##### Supplied records
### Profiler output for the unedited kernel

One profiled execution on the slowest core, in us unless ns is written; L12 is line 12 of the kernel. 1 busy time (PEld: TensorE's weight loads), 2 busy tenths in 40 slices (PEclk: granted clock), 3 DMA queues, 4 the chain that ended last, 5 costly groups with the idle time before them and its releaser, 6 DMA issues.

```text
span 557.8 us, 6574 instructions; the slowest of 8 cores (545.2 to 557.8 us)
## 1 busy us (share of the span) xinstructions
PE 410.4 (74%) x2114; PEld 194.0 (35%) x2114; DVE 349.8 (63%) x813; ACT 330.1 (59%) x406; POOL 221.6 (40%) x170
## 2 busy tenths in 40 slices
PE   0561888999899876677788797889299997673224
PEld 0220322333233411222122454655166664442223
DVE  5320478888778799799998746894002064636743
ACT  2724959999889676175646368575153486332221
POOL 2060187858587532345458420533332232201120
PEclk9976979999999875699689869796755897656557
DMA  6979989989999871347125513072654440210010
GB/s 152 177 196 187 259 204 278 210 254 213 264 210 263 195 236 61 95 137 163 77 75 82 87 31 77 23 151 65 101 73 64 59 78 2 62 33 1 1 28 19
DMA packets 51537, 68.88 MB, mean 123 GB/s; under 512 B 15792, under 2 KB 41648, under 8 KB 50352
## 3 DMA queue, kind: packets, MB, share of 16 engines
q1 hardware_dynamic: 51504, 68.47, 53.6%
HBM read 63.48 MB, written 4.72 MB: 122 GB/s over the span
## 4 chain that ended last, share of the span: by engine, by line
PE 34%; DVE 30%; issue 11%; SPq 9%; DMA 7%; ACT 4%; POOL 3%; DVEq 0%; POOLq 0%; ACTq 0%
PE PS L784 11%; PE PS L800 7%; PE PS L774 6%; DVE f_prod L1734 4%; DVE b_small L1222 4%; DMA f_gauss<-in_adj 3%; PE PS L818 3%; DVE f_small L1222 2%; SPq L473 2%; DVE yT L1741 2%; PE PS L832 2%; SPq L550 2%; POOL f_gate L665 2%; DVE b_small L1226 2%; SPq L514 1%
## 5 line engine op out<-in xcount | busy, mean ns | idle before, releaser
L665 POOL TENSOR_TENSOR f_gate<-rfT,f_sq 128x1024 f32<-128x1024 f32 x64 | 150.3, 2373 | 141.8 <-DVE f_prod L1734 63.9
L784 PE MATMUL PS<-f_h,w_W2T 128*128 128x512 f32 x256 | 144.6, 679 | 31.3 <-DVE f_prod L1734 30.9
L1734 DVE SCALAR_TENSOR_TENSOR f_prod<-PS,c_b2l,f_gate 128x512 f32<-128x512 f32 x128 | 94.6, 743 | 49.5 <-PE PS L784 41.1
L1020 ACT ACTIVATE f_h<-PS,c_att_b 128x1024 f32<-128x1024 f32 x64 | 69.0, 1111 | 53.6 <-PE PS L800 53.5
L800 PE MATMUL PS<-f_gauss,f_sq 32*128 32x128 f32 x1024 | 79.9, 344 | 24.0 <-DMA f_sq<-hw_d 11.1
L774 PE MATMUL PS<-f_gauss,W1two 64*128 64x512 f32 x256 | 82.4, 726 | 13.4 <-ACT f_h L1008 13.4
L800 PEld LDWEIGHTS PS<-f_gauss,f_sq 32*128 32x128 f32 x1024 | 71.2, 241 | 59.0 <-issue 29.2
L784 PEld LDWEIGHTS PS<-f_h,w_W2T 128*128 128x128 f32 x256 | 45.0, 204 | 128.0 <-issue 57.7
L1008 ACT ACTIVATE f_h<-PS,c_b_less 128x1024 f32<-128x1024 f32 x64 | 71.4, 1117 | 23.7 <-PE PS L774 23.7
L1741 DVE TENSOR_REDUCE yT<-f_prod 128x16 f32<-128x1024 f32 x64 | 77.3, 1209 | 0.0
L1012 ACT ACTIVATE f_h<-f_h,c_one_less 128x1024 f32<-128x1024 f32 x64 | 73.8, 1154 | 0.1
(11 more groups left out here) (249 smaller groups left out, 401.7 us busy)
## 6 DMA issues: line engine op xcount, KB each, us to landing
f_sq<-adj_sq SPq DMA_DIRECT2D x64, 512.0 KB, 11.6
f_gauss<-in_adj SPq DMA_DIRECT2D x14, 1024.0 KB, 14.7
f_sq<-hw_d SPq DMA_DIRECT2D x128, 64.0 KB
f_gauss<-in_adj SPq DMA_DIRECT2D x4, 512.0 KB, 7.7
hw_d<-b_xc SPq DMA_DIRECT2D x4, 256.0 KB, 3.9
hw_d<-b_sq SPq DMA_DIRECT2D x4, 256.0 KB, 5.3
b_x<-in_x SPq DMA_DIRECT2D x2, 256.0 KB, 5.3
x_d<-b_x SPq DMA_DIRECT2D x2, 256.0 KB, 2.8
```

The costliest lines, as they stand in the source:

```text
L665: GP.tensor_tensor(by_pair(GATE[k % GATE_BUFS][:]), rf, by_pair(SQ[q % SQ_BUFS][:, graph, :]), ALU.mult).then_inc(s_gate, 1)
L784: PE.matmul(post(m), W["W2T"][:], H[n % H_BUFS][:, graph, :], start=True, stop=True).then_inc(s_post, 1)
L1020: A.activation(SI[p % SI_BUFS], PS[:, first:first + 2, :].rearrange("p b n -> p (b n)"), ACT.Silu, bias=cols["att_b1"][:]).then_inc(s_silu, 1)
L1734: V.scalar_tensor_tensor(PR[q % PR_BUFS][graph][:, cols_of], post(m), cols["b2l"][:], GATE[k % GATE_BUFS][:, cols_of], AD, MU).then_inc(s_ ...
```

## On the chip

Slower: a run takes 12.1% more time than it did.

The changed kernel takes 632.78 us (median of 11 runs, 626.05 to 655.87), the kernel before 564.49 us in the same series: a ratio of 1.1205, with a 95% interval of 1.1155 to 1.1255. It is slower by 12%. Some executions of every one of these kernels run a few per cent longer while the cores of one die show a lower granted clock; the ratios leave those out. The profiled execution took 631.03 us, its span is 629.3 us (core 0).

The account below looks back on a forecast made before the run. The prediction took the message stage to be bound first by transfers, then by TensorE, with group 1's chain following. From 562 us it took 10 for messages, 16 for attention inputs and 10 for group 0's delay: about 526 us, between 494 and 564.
##########
Exercise instructions:
Copy each line holding "LDWEIGHTS" from the material above.

Answer section:
L800 PEld LDWEIGHTS PS<-f_gauss,f_sq 32*128 32x128 f32 x1024 | 71.2, 241 | 59.0 <-issue 29.2
L784 PEld LDWEIGHTS PS<-f_h,w_W2T 128*128 128x128 f32 x256 | 45.0, 204 | 128.0 <-issue 57.7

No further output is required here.